* **How to complete this task**:
Give the number of lines in these entries that contain the string "stop", with no further comment.

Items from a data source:
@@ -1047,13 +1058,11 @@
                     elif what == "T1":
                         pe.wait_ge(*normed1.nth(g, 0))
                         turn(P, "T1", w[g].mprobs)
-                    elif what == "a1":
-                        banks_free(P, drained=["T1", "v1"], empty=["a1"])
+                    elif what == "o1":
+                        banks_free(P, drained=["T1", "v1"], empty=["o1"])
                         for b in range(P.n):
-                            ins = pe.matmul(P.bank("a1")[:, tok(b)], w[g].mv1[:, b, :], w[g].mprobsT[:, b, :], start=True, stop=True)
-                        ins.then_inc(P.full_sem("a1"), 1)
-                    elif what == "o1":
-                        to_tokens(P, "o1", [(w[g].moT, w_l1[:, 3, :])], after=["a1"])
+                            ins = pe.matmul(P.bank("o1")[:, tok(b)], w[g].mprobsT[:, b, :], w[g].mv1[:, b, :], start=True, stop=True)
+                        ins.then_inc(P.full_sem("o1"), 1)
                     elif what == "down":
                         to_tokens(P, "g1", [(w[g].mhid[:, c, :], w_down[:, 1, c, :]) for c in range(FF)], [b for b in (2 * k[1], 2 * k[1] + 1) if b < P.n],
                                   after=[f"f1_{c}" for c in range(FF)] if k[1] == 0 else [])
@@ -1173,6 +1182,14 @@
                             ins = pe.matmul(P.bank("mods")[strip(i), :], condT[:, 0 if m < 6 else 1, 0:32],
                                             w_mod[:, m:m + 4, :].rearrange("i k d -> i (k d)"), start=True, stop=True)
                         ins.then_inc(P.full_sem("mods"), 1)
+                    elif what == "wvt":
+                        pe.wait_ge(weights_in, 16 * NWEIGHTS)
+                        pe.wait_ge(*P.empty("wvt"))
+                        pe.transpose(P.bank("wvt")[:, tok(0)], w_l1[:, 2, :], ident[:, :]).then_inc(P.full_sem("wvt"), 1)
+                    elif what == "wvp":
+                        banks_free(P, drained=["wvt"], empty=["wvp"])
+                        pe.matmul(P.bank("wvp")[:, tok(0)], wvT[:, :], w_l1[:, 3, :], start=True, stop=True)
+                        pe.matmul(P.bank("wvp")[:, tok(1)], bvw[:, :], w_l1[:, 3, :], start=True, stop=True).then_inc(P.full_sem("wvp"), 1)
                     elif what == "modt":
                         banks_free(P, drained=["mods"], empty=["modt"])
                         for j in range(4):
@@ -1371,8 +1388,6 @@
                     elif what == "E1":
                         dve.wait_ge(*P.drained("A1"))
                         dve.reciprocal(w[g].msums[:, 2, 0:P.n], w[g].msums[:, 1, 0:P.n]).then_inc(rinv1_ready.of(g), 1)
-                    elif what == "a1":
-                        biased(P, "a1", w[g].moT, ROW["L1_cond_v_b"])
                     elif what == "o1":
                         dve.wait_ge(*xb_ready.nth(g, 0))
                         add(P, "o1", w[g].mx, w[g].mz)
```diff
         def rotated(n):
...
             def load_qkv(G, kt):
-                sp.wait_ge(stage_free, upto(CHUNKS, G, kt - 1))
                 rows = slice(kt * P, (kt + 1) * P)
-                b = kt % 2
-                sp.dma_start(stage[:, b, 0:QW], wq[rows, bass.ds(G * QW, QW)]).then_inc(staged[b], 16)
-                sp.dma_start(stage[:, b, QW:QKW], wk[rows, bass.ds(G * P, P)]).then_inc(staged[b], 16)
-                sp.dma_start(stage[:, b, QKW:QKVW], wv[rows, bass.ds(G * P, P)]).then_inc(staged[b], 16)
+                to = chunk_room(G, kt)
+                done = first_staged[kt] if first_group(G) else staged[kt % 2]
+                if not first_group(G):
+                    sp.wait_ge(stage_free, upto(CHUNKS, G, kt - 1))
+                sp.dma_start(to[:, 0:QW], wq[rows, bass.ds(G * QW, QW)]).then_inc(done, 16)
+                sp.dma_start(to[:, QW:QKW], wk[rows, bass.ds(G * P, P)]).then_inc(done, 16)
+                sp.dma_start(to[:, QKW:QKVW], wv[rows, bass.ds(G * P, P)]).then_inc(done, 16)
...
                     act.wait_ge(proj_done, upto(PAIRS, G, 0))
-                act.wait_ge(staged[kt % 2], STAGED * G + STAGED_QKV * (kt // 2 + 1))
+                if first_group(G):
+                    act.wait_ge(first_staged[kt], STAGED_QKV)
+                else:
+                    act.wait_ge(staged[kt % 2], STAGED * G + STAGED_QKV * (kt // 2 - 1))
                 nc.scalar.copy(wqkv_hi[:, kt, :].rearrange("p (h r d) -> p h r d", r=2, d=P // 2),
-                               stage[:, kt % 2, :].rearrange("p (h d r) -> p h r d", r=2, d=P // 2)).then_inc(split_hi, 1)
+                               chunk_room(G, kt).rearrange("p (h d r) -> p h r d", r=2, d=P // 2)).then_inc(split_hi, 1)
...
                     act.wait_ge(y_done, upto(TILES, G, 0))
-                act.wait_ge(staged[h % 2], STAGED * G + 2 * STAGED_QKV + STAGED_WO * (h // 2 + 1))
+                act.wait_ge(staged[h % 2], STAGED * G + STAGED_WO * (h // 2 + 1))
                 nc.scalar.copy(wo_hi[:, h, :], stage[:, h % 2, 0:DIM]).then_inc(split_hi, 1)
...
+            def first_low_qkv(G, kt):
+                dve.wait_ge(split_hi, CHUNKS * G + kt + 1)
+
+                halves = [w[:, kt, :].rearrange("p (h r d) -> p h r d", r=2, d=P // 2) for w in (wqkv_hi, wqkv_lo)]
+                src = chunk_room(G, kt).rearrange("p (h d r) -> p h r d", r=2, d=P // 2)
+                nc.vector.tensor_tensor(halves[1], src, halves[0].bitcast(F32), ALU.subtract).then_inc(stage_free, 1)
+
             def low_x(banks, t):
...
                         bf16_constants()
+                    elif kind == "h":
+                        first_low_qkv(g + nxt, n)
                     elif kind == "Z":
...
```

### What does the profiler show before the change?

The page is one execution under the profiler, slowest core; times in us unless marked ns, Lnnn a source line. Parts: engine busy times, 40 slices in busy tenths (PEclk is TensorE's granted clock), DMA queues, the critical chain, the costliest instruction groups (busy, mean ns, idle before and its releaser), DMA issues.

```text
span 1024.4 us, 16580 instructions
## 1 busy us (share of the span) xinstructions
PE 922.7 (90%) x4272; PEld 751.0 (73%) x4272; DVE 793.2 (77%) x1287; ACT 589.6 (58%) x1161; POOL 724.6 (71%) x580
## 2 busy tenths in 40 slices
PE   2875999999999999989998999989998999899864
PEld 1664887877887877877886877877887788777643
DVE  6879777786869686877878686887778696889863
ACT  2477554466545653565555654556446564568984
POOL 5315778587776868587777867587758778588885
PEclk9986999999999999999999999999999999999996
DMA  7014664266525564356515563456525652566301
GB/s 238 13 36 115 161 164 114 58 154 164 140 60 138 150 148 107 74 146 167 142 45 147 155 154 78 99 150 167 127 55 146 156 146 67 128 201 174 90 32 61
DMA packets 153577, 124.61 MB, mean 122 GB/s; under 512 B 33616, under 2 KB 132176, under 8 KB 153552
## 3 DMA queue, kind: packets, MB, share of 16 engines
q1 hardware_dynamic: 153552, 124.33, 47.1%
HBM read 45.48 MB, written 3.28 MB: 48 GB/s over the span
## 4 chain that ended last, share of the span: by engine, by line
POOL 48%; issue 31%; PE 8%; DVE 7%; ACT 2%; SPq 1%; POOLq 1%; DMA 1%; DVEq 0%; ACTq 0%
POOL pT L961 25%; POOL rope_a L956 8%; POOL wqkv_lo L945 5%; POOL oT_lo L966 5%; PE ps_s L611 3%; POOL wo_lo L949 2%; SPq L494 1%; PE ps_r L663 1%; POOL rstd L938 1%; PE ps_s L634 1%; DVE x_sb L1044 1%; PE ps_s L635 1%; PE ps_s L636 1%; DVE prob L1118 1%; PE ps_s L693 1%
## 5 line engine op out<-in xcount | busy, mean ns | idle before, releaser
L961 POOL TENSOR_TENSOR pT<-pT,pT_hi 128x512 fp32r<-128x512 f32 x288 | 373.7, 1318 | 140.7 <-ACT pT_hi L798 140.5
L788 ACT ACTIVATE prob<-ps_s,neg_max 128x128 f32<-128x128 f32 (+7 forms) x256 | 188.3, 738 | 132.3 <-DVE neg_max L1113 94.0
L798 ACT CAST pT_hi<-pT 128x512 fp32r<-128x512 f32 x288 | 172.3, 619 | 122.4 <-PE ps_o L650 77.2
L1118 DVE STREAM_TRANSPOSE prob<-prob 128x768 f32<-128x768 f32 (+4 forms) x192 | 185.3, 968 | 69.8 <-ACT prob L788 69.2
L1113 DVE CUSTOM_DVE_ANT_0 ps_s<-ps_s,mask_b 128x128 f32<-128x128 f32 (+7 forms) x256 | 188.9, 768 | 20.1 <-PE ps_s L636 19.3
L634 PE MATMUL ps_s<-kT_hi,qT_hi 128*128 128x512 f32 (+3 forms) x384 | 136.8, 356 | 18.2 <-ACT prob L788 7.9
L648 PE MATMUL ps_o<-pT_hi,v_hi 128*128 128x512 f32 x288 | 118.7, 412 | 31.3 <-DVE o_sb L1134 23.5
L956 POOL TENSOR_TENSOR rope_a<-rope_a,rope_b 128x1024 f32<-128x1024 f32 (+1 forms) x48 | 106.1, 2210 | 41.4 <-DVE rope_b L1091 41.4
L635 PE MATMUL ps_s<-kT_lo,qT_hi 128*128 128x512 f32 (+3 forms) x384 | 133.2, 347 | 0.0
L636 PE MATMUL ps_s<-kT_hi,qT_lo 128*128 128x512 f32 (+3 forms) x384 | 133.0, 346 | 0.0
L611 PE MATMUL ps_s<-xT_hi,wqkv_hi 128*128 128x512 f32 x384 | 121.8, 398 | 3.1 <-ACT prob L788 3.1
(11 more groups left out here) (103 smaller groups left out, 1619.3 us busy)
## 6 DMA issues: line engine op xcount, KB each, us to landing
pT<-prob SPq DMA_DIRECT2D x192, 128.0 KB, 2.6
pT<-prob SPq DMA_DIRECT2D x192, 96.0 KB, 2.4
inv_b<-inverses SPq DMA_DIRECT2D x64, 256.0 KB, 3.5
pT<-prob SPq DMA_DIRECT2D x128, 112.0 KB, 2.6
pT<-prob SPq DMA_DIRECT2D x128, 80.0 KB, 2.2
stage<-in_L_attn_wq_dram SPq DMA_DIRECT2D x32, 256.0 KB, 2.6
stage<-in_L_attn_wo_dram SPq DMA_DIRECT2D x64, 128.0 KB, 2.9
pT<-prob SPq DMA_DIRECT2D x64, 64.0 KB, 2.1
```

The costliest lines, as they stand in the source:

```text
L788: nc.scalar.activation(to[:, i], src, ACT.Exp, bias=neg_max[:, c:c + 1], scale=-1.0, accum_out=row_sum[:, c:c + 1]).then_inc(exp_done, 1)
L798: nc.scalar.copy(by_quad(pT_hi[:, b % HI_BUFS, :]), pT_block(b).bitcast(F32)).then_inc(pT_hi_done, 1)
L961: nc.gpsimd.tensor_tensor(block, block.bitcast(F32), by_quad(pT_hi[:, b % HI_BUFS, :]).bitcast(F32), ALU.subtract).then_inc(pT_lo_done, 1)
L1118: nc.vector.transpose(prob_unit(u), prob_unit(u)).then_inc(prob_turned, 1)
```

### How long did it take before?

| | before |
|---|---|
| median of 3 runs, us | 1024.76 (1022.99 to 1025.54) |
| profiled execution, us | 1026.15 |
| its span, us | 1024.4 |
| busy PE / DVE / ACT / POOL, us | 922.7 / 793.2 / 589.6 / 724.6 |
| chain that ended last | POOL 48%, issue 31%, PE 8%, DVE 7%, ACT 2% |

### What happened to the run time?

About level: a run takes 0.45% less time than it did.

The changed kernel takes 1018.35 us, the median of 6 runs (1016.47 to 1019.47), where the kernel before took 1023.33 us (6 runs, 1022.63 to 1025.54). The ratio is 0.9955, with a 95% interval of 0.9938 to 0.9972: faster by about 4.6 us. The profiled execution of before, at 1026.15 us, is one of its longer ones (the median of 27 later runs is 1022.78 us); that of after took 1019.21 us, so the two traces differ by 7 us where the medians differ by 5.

* **Answer area**:
5